You can track actual launch durations from Amazon CloudWatch metrics to spot patterns and set alarms if bootstrapping starts taking longer than expected.

Common mistakes

  1. Forgetting the shebang line. Without #!/bin/bash as the exact first line, cloud-init does not execute the payload as a shell script. The instance launches fine but nothing happens and the output log may appear empty.

  2. Scripts that are not idempotent. An idempotent script produces the same result whether it runs once or ten times. If you need to rerun the script manually for debugging, non-idempotent steps like useradd will fail with errors. Write scripts that check before acting: id -u myuser &>/dev/null || useradd myuser.

  3. Putting secrets in user data. User data is stored in AWS and is readable by anyone with ec2:DescribeInstanceAttribute permission on the instance. It is also visible in launch templates and the EC2 console. The instance’s IAM role should have permission to access only the specific secrets it needs.

    Never put credentials in user data

    API keys, passwords, and private keys in user data are visible to anyone who can describe the instance or read the launch template. Use AWS Secrets Manager and fetch secrets at runtime using the instance’s IAM role.

  4. Assuming it runs on every boot. Linux user data runs on the first boot only. Stopping and restarting the instance, or editing user data on a stopped instance, does not re-run the script. Cloud-init has already marked the first-boot stage as complete. For recurring startup logic, create a systemd service.

  5. Exceeding the 16 KB raw size limit. The limit applies to the raw user data before base64 encoding. For complex bootstrap logic, store the main script in S3 and use a short user data script to download and run it.

  6. Not checking the logs first.
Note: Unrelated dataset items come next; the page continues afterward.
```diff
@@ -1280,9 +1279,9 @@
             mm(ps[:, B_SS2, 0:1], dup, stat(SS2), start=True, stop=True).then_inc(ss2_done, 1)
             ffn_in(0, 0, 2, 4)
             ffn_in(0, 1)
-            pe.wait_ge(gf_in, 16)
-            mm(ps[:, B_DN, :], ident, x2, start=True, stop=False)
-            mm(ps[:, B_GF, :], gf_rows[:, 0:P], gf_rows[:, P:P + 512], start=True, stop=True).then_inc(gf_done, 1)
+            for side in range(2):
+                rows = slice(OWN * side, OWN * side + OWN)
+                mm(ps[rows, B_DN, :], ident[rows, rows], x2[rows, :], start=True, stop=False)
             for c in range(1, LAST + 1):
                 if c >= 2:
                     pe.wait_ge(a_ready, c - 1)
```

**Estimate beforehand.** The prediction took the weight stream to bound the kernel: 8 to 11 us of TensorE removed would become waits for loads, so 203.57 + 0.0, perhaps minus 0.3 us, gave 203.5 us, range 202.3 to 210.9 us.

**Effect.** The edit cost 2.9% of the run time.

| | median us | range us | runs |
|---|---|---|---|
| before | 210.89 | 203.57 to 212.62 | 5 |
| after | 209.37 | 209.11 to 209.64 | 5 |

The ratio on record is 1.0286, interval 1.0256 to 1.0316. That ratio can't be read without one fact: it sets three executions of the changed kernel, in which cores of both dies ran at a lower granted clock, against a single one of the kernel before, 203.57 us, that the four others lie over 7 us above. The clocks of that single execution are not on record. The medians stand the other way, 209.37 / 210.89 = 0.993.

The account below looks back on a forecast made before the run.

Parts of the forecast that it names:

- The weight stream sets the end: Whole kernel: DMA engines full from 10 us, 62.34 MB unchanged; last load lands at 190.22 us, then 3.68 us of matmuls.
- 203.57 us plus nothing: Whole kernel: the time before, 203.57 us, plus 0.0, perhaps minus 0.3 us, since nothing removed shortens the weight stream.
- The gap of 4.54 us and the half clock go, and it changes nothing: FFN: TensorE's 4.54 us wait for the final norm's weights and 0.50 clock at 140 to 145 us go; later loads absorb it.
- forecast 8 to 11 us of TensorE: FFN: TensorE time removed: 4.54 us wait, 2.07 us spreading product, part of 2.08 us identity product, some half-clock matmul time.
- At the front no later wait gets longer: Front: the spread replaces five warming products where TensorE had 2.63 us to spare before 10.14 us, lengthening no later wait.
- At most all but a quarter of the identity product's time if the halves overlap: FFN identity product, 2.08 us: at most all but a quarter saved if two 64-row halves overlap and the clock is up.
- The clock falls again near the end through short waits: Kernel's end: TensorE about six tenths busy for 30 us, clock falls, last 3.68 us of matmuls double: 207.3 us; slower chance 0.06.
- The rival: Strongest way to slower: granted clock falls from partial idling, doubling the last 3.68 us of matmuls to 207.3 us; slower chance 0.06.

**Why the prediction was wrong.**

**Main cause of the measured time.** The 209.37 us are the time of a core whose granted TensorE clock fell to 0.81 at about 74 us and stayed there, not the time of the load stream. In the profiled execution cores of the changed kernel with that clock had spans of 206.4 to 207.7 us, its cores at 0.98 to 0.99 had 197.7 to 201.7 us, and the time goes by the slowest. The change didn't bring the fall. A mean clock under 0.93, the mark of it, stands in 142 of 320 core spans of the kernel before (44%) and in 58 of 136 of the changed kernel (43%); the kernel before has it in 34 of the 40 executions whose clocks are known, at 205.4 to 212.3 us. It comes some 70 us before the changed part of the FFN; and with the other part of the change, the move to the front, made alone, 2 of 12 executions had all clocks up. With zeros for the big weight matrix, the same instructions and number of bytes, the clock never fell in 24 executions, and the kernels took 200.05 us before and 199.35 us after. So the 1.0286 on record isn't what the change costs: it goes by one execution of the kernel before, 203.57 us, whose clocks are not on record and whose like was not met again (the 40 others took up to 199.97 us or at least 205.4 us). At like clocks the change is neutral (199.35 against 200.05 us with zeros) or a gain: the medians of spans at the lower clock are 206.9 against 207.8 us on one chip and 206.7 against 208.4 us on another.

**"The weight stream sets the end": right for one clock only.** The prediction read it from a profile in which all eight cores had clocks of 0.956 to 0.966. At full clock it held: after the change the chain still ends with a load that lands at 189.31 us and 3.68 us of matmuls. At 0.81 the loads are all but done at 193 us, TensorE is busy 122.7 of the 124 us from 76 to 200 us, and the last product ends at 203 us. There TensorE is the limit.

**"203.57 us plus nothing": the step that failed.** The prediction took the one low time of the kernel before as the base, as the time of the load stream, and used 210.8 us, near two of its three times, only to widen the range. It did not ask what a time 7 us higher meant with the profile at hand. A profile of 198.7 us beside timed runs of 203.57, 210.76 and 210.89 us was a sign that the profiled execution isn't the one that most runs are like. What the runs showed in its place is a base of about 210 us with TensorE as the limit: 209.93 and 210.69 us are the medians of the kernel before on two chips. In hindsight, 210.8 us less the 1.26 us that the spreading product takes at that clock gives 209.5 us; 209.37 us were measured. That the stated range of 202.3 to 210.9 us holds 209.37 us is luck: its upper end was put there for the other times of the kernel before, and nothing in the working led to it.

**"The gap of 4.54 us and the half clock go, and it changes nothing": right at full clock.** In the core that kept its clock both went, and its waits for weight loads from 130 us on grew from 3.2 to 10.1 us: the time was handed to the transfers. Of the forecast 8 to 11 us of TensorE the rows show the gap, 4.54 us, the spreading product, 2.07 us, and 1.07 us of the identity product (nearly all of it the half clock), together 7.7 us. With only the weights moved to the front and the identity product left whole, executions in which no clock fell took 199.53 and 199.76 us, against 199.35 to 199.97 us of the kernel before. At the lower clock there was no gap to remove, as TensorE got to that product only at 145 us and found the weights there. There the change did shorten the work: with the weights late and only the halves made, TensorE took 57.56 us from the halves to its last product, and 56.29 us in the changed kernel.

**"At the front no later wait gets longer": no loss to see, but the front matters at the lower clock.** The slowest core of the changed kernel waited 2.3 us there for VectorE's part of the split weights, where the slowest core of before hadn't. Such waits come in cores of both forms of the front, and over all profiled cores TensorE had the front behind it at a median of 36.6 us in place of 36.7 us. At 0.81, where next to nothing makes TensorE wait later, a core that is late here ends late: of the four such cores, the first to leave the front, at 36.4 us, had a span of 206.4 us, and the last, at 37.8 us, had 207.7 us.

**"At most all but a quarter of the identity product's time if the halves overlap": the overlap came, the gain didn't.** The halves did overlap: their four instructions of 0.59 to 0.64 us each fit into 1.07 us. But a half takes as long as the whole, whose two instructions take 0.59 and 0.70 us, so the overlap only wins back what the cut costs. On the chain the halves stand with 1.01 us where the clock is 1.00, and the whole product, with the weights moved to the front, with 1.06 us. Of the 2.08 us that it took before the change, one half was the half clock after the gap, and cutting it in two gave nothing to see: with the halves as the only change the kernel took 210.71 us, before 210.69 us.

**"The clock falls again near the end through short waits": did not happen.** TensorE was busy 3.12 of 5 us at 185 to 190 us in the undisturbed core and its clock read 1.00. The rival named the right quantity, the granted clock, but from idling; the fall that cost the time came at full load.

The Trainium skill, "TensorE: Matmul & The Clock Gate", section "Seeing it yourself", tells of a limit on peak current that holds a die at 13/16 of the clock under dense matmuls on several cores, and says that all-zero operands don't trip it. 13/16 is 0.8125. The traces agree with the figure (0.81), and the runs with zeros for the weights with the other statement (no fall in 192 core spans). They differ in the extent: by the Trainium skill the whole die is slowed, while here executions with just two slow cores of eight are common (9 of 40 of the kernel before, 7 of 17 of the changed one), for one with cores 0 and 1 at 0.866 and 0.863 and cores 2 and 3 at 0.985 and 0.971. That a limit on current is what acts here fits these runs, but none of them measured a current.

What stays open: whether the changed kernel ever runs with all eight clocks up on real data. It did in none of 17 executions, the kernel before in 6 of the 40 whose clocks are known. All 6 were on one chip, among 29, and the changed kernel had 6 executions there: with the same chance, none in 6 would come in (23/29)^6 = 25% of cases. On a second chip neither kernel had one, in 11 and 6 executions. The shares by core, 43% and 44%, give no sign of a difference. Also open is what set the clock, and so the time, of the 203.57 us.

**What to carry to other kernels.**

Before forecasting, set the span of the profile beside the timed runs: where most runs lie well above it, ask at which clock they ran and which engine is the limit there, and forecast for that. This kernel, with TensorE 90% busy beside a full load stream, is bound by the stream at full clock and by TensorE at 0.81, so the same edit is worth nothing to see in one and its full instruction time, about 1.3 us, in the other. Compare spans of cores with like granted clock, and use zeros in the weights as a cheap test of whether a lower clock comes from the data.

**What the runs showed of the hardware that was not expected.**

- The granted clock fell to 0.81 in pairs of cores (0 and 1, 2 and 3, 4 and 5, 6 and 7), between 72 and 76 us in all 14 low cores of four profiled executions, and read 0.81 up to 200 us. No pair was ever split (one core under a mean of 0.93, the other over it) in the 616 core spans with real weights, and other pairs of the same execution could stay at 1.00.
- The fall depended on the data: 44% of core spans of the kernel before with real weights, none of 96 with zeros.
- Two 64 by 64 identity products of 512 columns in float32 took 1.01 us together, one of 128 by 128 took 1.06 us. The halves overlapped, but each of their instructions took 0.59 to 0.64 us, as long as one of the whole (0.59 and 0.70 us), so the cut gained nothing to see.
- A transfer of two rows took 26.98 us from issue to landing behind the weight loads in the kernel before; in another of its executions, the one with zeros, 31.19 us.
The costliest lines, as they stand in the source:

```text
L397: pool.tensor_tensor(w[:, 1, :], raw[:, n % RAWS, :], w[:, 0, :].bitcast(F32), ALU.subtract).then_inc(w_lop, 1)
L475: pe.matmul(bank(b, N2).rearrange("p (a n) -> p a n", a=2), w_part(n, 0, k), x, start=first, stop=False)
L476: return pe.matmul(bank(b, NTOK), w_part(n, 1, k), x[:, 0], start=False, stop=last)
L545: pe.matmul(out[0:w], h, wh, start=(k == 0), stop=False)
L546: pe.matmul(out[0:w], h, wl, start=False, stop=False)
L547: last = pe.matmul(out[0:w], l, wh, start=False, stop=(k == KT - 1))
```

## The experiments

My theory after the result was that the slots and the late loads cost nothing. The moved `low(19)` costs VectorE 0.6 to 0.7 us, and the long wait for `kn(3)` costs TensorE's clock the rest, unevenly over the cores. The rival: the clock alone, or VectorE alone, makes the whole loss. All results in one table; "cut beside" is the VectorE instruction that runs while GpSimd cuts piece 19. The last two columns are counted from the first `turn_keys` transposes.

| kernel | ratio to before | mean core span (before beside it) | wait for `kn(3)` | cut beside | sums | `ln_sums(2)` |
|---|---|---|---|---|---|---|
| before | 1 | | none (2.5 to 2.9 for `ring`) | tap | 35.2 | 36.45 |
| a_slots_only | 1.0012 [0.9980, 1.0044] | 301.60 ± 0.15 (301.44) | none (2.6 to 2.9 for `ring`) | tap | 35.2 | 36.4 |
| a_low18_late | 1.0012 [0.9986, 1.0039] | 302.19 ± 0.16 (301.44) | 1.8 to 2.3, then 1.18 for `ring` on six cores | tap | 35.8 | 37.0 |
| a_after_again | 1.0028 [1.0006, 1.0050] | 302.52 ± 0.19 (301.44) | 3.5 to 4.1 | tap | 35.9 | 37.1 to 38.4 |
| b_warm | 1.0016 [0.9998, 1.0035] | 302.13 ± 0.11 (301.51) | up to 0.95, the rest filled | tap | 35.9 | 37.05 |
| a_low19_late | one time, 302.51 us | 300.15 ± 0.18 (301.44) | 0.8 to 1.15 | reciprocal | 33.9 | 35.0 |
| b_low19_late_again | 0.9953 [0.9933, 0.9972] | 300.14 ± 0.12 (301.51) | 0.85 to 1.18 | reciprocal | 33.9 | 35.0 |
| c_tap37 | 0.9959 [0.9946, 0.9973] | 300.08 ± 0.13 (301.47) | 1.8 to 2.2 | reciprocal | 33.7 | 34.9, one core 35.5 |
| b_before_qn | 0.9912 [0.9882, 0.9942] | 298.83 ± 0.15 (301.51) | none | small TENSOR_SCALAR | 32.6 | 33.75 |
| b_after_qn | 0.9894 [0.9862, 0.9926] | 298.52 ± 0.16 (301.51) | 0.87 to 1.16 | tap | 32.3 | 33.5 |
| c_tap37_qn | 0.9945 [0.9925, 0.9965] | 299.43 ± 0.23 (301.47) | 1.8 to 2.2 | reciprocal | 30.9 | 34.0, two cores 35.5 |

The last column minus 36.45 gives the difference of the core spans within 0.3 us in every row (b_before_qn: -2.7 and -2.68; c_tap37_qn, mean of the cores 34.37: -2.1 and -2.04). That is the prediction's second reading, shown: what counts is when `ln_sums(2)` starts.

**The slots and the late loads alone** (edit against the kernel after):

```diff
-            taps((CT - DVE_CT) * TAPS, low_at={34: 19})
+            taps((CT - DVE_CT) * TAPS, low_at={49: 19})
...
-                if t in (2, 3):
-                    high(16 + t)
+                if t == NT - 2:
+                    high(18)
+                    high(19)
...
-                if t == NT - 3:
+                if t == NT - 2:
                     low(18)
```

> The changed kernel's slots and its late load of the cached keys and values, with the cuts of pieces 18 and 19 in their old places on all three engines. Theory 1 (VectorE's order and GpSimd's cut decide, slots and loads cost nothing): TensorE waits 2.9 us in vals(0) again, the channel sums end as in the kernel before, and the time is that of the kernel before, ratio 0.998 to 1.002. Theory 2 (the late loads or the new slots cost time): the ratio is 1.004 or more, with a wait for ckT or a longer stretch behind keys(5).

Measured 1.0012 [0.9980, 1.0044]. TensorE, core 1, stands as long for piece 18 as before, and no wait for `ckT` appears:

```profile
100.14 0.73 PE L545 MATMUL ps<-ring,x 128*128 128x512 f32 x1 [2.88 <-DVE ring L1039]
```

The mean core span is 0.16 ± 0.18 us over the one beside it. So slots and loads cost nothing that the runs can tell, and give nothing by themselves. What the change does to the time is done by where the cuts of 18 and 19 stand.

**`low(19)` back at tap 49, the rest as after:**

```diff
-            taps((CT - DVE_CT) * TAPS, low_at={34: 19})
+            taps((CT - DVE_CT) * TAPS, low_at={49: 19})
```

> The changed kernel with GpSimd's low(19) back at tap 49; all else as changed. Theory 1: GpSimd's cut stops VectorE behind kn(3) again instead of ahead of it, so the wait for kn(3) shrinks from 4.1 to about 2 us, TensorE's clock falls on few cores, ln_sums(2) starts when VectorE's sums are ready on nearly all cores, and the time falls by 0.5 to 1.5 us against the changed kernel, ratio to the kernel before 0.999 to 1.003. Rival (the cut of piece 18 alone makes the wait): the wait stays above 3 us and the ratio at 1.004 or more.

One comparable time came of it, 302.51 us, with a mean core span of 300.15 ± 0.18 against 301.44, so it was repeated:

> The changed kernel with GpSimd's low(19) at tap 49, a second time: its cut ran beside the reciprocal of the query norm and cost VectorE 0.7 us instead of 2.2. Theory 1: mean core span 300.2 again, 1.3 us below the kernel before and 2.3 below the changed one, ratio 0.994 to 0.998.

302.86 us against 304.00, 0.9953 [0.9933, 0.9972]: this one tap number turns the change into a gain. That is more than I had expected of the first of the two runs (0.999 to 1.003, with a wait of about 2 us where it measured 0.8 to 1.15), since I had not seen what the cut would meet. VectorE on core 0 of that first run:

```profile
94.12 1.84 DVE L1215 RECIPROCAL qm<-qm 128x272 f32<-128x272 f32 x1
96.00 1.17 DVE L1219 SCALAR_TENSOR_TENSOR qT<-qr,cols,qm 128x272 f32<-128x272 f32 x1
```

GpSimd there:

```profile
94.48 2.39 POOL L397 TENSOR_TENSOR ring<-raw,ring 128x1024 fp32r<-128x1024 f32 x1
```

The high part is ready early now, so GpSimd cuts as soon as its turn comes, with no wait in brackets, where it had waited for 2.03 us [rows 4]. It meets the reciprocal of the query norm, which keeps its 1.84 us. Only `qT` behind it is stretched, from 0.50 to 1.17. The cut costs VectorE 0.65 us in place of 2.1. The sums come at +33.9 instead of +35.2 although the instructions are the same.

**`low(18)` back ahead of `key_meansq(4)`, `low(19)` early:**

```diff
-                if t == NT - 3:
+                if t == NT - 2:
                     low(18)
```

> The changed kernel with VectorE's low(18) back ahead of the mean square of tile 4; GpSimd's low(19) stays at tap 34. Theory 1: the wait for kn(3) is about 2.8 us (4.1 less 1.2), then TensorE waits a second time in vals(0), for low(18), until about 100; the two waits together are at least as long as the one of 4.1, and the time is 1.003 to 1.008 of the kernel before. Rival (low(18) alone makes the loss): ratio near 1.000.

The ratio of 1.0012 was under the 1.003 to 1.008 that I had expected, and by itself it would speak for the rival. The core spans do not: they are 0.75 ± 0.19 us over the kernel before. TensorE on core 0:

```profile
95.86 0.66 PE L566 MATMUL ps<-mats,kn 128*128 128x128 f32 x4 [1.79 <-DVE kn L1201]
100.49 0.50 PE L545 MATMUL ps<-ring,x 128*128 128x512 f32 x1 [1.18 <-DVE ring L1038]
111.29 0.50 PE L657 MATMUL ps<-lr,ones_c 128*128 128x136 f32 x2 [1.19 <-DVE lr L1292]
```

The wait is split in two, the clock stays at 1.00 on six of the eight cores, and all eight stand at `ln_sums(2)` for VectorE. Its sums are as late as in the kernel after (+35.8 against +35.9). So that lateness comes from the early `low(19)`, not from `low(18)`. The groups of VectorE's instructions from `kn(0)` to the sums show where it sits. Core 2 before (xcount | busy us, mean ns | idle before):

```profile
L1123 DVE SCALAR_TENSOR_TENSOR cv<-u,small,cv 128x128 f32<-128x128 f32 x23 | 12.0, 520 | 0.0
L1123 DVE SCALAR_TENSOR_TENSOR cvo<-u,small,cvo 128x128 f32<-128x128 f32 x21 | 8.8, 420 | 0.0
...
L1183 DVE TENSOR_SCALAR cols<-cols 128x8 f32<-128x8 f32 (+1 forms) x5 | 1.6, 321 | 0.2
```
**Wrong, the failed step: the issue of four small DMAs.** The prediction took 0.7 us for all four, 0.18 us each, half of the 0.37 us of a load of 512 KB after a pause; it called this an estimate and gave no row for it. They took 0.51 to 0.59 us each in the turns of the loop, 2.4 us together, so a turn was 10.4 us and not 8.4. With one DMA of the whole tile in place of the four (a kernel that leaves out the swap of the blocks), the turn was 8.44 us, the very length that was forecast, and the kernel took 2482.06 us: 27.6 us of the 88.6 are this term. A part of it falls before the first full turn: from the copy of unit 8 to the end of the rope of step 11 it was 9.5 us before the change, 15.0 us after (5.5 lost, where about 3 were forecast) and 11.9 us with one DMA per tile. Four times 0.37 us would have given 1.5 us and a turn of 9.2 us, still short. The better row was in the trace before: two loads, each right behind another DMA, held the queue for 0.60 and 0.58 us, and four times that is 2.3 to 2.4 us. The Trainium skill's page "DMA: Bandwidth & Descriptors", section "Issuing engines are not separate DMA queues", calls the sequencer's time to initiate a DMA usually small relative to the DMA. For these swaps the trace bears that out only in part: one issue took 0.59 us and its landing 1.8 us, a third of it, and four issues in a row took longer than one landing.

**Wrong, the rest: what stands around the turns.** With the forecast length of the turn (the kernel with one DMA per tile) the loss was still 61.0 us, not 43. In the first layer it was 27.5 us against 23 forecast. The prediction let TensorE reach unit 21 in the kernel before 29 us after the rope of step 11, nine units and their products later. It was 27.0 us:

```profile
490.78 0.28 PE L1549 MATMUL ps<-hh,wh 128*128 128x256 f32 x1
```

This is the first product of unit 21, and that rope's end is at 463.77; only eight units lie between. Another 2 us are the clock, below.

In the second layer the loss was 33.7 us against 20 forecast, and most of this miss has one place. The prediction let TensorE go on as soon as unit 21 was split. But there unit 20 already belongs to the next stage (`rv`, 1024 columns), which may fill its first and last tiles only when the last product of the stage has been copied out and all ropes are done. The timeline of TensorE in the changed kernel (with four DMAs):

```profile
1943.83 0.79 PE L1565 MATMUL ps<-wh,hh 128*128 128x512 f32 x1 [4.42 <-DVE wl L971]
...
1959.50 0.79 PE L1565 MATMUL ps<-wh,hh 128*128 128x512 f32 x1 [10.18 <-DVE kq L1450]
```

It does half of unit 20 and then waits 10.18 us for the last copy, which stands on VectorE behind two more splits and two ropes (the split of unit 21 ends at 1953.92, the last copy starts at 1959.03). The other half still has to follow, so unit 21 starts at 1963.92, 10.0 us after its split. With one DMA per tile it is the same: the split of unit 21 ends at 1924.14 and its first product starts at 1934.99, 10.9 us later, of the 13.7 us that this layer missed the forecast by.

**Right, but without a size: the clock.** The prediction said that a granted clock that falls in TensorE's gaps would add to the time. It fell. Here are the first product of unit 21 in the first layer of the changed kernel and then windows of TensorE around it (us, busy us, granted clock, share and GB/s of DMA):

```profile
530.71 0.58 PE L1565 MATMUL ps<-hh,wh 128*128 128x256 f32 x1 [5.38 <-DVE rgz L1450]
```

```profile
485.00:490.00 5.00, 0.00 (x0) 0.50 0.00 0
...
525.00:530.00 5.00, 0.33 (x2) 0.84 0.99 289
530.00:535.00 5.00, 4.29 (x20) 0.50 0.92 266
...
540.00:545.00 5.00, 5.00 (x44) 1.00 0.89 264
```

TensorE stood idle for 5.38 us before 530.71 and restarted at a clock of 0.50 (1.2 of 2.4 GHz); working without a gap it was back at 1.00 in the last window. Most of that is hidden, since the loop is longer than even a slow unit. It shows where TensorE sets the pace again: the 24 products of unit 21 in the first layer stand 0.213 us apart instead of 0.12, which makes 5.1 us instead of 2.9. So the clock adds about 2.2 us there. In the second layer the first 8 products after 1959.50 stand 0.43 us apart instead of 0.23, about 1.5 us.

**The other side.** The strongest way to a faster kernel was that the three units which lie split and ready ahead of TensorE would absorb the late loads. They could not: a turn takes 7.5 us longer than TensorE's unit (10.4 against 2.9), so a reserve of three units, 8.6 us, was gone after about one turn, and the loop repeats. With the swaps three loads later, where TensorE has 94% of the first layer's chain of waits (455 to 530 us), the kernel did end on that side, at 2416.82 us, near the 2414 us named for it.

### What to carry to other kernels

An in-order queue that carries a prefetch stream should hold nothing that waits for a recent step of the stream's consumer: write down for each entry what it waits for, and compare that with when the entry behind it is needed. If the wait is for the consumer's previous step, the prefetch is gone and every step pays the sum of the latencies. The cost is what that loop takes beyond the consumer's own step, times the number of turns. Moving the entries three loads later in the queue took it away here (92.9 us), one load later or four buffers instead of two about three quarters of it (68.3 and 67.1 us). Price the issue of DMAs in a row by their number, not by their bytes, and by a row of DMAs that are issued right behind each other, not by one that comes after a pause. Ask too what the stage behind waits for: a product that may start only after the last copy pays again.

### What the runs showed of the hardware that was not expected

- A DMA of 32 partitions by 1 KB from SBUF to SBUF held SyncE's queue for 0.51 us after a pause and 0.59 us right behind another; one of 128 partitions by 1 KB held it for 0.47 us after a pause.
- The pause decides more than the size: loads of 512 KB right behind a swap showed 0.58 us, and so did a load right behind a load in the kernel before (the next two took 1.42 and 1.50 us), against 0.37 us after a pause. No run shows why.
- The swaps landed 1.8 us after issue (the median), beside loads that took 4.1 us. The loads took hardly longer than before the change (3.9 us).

The most common debugging mistake is re-launching the instance repeatedly without reading /var/log/cloud-init-output.log. This log almost always shows exactly what went wrong. Check it before changing anything.

Frequently asked questions

What is EC2 user data?

EC2 user data is a script or configuration block you attach to an instance at launch. When the instance first boots, the cloud-init service reads it and executes it automatically as root. Use it to install packages, write config files, and start services without logging in manually.

Does EC2 user data run on every boot?

No. By default, user data runs only on the first boot. If you stop and start the instance, the script does not run again. Editing user data on a stopped instance makes the new content visible, but cloud-init will not re-run it automatically because it has already marked the first-boot stage as complete. For recurring startup logic, use a systemd service instead.

How do I debug a user data script that is not working?

SSH into the instance and read /var/log/cloud-init-output.log. This file contains all stdout and stderr from your script. Also run "cloud-init status" to see whether cloud-init finished, is still running, or exited with an error. If you cannot reach the instance via SSH, use Session Manager instead.

Can I update user data after the instance is launched?

Yes. Stop the instance, edit the user data in the console or CLI, then start it again. The updated user data is stored and becomes visible on the instance, but cloud-init will not re-execute it on Linux because the first-boot mark is already set.

When should I use a golden AMI instead of user data?

Use a golden AMI when you need fast and predictable launches, when your bootstrap is complex or slow, or when you are running Auto Scaling at production scale. Pre-bake everything that does not change between launches into the AMI, and use minimal user data only for instance-specific configuration like environment variables or a registration step.

Last verified: 1 April 2026 Cloud services change frequently. Verify details against official documentation before making infrastructure decisions.